In an effort to improve the code performance we did a lot of weeding out stuff from the DigitalSuper8 cartridge C++ code. We simplified the code quite a bit and also used Mutexes to prevent multiple threads from trying to alter or test certain variables at the same time. Seems that errors have lessened but more testing is required.
New: Color monitoring while filming Importantly we managed to ‘upgrade’ functionality with color image monitoring while shooting raw images. It used to be B&W for performance purposes.
Safer multi threading and queuing Also we are using the Qt framework which is a C++ library framework with added functionality such as threadsafe communications between objects. We changed the code so as to send ‘Mat’ arrays that contain the captured images (using OpenCV libraries for that) from one thread to another, that way achieving a safer queuing mechanism as well.
Monitoring explained As further Information: the Digitalsuper8 cartridge runs it’s own webserver and WiFi accesspoint so that a user can fully control the functions and settings of the cartridge and can monitor the captured frames in real-time through a browser on a smartphone or iPhone.
How this real-time monitoring works:
Next to capturing and storing RAW images from the Ximea subminiature camera and sensor in the cartridge, the cartridge sends image file names for each captured and written frame to the browser via server sent events.
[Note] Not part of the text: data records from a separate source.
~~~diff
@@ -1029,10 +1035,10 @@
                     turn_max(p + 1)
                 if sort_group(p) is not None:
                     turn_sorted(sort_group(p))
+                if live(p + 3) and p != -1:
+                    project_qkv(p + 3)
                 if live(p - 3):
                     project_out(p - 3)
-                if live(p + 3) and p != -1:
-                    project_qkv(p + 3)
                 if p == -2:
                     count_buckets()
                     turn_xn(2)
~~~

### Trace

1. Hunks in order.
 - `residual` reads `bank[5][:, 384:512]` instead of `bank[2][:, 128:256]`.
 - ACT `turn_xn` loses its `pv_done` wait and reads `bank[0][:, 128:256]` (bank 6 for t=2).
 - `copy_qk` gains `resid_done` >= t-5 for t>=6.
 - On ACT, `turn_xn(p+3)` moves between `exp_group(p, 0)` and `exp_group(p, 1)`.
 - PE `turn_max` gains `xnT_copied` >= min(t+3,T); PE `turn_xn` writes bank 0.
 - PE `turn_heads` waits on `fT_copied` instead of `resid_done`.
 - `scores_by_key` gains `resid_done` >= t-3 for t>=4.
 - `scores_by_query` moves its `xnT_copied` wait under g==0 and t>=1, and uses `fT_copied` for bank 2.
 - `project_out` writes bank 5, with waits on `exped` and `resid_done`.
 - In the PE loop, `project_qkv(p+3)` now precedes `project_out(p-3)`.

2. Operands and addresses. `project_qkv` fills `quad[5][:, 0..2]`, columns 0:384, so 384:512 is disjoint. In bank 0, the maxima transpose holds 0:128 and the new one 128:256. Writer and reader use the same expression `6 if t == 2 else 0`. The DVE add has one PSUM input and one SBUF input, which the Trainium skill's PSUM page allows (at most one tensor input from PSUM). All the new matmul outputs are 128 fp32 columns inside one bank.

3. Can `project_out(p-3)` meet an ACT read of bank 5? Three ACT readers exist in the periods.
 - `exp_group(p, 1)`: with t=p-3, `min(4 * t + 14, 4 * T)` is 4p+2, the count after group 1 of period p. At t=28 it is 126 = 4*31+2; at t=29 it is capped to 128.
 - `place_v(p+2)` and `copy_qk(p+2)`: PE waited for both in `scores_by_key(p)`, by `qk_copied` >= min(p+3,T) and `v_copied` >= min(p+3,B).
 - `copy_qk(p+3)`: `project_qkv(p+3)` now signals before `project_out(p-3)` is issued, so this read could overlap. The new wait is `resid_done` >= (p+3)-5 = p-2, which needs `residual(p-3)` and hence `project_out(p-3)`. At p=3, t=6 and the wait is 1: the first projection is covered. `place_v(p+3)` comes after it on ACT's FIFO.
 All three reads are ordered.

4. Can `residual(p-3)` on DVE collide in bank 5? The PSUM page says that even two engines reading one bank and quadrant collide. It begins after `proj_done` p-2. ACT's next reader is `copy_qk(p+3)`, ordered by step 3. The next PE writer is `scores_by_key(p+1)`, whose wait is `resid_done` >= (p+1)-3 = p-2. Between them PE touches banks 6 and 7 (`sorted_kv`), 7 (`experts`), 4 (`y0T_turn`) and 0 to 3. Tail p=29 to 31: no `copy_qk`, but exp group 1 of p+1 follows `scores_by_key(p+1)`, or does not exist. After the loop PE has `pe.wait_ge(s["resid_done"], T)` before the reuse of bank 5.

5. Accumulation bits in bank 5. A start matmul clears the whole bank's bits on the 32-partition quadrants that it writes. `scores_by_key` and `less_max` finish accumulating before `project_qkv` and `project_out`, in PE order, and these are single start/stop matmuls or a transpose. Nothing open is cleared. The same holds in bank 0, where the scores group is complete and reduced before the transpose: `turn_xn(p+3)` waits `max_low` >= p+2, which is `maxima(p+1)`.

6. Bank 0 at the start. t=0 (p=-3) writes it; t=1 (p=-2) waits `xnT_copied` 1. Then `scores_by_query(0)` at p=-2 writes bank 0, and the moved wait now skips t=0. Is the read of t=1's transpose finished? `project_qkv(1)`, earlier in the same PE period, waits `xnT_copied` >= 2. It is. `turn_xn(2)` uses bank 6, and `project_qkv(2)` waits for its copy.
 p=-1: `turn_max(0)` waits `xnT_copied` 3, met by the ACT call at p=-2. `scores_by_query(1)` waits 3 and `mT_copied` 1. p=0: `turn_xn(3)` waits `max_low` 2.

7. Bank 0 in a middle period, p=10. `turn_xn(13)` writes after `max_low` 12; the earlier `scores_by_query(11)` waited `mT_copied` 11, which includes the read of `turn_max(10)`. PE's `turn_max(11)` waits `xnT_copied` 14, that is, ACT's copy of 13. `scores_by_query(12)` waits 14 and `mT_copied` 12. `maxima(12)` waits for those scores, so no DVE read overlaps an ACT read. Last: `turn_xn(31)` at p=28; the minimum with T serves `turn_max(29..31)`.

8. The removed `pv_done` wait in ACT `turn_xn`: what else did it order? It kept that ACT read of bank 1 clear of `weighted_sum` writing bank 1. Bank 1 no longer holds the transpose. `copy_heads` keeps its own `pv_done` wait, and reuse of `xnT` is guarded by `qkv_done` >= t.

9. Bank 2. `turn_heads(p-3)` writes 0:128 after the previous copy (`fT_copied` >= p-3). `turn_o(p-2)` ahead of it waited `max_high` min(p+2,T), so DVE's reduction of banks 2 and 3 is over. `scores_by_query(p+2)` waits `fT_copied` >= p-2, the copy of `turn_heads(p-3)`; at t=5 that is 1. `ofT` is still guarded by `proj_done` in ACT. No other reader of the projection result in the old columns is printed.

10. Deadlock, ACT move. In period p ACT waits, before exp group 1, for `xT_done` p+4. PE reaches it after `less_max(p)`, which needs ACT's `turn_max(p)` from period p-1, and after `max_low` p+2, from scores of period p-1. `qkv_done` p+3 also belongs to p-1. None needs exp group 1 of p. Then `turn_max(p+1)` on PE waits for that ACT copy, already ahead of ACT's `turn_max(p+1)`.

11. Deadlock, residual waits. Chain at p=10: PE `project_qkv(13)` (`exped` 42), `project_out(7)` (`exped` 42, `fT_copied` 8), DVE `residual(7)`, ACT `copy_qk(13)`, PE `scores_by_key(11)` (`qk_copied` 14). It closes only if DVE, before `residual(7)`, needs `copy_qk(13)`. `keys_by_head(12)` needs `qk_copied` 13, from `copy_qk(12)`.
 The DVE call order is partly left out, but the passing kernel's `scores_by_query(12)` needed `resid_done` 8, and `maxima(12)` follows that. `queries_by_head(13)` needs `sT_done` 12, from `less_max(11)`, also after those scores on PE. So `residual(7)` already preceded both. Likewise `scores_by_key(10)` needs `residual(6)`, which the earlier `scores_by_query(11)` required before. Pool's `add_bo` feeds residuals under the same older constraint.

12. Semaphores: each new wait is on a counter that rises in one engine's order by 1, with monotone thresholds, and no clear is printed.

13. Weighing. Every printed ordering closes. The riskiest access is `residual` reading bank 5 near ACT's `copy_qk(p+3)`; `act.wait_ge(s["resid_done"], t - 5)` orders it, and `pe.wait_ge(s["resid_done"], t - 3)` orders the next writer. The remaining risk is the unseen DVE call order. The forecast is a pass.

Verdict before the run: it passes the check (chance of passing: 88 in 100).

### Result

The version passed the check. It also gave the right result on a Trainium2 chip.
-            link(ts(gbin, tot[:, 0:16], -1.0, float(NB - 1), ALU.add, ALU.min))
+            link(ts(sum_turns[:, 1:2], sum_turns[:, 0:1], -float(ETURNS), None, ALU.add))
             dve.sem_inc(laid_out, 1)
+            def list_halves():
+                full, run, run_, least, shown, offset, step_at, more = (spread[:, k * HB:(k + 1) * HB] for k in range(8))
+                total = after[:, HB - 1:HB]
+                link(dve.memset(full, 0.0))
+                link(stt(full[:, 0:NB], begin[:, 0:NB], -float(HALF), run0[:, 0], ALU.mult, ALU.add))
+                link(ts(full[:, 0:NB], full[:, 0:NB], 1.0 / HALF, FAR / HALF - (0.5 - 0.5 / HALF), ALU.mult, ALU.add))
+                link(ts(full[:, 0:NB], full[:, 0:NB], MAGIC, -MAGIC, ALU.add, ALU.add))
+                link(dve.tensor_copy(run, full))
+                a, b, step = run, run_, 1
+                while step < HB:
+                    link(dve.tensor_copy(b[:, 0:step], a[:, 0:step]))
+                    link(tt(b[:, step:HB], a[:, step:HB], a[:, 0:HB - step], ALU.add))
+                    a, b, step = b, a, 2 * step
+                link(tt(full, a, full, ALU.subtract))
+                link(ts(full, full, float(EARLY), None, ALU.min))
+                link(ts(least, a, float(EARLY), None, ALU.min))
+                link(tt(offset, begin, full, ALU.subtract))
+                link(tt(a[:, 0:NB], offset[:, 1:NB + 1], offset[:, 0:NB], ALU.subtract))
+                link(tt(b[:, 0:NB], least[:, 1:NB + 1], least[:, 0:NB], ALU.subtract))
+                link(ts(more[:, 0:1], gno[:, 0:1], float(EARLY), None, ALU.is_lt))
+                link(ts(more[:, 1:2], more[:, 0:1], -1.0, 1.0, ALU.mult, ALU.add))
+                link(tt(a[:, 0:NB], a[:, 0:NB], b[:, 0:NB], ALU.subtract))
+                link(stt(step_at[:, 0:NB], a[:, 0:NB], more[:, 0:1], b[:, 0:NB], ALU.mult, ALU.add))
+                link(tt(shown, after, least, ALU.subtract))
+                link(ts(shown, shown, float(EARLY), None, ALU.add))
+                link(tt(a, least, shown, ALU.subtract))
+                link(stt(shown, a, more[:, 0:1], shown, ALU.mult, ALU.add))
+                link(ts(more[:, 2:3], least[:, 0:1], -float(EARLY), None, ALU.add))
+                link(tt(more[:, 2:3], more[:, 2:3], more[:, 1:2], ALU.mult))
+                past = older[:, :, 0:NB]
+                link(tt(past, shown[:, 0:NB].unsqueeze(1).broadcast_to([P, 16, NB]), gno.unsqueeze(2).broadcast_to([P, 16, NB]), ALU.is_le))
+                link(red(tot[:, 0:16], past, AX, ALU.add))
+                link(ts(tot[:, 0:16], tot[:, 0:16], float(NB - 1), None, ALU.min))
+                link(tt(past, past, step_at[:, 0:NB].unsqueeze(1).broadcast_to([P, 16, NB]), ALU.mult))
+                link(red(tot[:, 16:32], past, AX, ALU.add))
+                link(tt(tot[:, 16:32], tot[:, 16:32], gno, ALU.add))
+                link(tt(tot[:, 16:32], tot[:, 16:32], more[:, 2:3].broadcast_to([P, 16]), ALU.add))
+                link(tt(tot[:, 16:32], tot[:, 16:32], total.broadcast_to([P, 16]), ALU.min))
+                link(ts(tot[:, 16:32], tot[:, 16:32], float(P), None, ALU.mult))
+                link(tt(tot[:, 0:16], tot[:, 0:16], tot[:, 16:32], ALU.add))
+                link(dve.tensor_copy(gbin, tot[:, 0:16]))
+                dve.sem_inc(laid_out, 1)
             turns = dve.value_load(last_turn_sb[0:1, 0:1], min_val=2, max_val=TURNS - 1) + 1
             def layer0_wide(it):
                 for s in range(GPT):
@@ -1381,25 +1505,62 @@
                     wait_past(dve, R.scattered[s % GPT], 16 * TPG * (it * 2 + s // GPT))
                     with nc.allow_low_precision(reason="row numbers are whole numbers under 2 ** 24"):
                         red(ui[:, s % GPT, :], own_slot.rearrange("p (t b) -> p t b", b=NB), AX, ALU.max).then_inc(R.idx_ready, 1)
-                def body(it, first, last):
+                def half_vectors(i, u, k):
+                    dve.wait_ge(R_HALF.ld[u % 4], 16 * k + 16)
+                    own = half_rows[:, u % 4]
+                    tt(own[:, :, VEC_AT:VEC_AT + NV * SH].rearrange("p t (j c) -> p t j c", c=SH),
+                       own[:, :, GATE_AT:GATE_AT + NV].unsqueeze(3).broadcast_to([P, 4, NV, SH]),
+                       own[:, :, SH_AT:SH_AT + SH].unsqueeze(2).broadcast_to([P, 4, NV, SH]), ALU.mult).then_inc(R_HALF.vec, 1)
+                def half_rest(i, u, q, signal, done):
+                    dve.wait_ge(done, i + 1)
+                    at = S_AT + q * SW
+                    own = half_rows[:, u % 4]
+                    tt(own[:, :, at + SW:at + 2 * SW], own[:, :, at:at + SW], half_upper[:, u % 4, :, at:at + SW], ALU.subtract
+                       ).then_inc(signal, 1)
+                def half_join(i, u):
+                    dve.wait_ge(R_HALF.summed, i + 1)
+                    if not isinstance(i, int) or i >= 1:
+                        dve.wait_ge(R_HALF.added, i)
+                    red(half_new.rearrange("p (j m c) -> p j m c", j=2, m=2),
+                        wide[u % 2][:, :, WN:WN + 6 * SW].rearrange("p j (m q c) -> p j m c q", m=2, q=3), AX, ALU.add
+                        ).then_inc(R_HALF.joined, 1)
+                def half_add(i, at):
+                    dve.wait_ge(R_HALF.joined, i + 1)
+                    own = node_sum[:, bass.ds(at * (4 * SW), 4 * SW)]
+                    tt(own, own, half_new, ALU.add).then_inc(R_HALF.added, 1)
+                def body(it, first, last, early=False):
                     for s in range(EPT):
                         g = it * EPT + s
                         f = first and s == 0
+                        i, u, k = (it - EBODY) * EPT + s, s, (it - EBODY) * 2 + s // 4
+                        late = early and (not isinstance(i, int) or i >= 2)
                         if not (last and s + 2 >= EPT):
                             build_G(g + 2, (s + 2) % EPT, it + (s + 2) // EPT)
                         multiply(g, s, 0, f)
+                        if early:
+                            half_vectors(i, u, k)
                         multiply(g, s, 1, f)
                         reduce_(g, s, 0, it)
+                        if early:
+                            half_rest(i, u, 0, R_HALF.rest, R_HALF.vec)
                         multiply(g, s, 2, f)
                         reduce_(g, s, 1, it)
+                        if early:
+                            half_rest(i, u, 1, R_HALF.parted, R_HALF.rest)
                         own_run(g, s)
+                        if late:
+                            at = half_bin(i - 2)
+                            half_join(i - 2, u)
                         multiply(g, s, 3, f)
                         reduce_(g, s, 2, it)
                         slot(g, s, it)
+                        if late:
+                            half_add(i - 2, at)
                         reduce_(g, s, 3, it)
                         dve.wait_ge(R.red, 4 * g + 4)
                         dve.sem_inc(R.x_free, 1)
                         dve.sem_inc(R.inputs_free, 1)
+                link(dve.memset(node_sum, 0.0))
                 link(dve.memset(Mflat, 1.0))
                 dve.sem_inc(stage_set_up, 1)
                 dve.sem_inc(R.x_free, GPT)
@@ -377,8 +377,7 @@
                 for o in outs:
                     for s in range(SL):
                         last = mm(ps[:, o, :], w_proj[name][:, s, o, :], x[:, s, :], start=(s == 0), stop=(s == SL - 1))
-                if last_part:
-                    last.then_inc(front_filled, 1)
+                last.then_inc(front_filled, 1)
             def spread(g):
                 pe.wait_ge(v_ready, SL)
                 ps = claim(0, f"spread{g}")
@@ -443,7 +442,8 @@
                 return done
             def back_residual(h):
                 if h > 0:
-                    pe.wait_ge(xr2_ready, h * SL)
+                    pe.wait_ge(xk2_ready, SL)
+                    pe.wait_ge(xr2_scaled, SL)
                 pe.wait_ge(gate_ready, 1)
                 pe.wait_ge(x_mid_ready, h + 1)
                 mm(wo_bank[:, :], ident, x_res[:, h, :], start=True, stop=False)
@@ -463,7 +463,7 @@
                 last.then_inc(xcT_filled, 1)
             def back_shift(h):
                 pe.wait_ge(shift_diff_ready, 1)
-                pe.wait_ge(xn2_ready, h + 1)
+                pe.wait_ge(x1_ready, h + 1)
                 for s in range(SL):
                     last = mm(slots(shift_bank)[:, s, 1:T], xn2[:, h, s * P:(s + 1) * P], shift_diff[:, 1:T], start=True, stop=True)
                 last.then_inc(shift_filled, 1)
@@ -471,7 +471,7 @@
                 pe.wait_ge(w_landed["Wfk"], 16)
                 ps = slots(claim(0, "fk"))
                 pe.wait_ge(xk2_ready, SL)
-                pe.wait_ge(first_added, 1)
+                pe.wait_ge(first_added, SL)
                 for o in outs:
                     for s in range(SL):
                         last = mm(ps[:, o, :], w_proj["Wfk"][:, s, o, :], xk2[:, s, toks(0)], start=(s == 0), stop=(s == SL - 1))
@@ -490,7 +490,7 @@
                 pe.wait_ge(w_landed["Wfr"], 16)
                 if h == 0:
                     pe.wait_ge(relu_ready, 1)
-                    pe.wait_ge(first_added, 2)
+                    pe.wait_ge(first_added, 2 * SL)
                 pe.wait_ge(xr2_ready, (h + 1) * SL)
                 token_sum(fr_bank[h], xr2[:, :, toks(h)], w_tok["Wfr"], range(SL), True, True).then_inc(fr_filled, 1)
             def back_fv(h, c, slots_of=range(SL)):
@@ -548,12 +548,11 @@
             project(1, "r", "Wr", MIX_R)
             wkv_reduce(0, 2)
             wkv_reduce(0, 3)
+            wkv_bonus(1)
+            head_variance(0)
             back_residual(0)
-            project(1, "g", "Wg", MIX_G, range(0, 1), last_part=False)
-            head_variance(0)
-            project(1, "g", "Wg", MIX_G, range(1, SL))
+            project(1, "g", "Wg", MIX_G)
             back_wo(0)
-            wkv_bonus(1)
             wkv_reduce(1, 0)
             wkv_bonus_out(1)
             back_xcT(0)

The browser uses that file name info to load the image and display it on the smartphone. So the videostreaming solution is actually a frame by frame retrieving of images at 18 fps by the browser, triggered by server sent events
We’ve got a working prototype of the Digital Super 8 Cartridge that runs with the Raspberry Pi 3 in an external module with touch screen. Benefits of that solution is the high level of control of operating the Digital Super 8 Cartridge and its settings through the touch screen. Plus the additional real-time monitoring of what is being filmed (in B&W) is a plus.
However the drawback is that the ‘filmtype viewing pane’ of the super 8 camera has to be knocked out of your camera in order to enable the USB connection from the cartridge to the external module.
Some people have suggested to us to try and fit all electronics into the cartridge. Clearly we had to find a smaller Single Board Computer than the Raspberry Pi. Ports and test with the NextThing Co. C.H.I.P. SBC failed as this single core ARM SBC is simply not powerful enough. Now our hopes are on the Orange Pi Zero, which sports a quad-core ARMv7 SOC in a tiny form factor. We have ported the software and the OPI Zero performs reasonably well. Great results for VGA and QHD resolutions. But we need to find optimisations in the code and push for the 720p to runs without dropping frames as well. Whether this will be at all possible we don’t know yet.
Benefits of this solution is that the Digital Super 8 Cartridge can simply be dropped into your camera and you don’t have to work with external module or screen. However the cartridge will have to provide a few buttons and LEDs for powering on/off and controlling settings. Alternatively we are looking at using VNC to provide connection via WiFi to your smartphone where you can then see the desktop of the Digital Super 8 cartridge and control its settings.
We are now waiting for the appropriate Lithium Polymer battery and boost/charge circuit and first need to get all the electronics really to fit within the cartridge. More to follow.
We managed to encode the RAW Digital Super 8 images with S-Log (following Sony’s algorithm). Then processing those with simple S-curve and tweaking colors, saturation and brightness/contrast a bit leads to great results, as show below:
Earlier (before we did S-Log encoding, only gamma encoding) we shot a few new samples with fully portable Digital Super 8. Below a summer sky time lapse (1280 x 720)
and autumn colours in QHD:
and the the same capture rendered as Black & White. To demonstrate the power of Digital Super 8 cartridge shooting individual RAW images in 12 bit (!) bit depth. The Digital Super 8 software tools allow rendering and controlling RGB channels, color cast, saturation, contrast, brightness, HDR and fps.
We took the wearable control unit and the Digital Super 8 cartridge outside for some portable testing.
At dusk we shot the grapes growing in the garden. First part is dark at 200 ASA but we also tested the autogain function that increases the CMOS sensor gain as necessary, leading to better brightness. At the cost of noise in the images of course.
We decided to not color correct the images, just take the 12 bit RAW images (as always) and do the gamma correction. But leaving brightness, saturation, contrast, red, blue and green in their default state. Pretty pleasing results, filmed with the Nizo 481 macro lense at dusk.
During our last coding session we developed the ‘ConnectCam’ button. This button allows users to functionally re-connect the digital super 8 cartridge to the raspberry pi control unit.
This comes in handy in case the USB cable between control unit and cartridge gets accidentally disconnected or wasn’t connected before the control application was started. This will help users solve small issues that may lead to a ‘DS8 Cartridge not connected’ error messages in the application.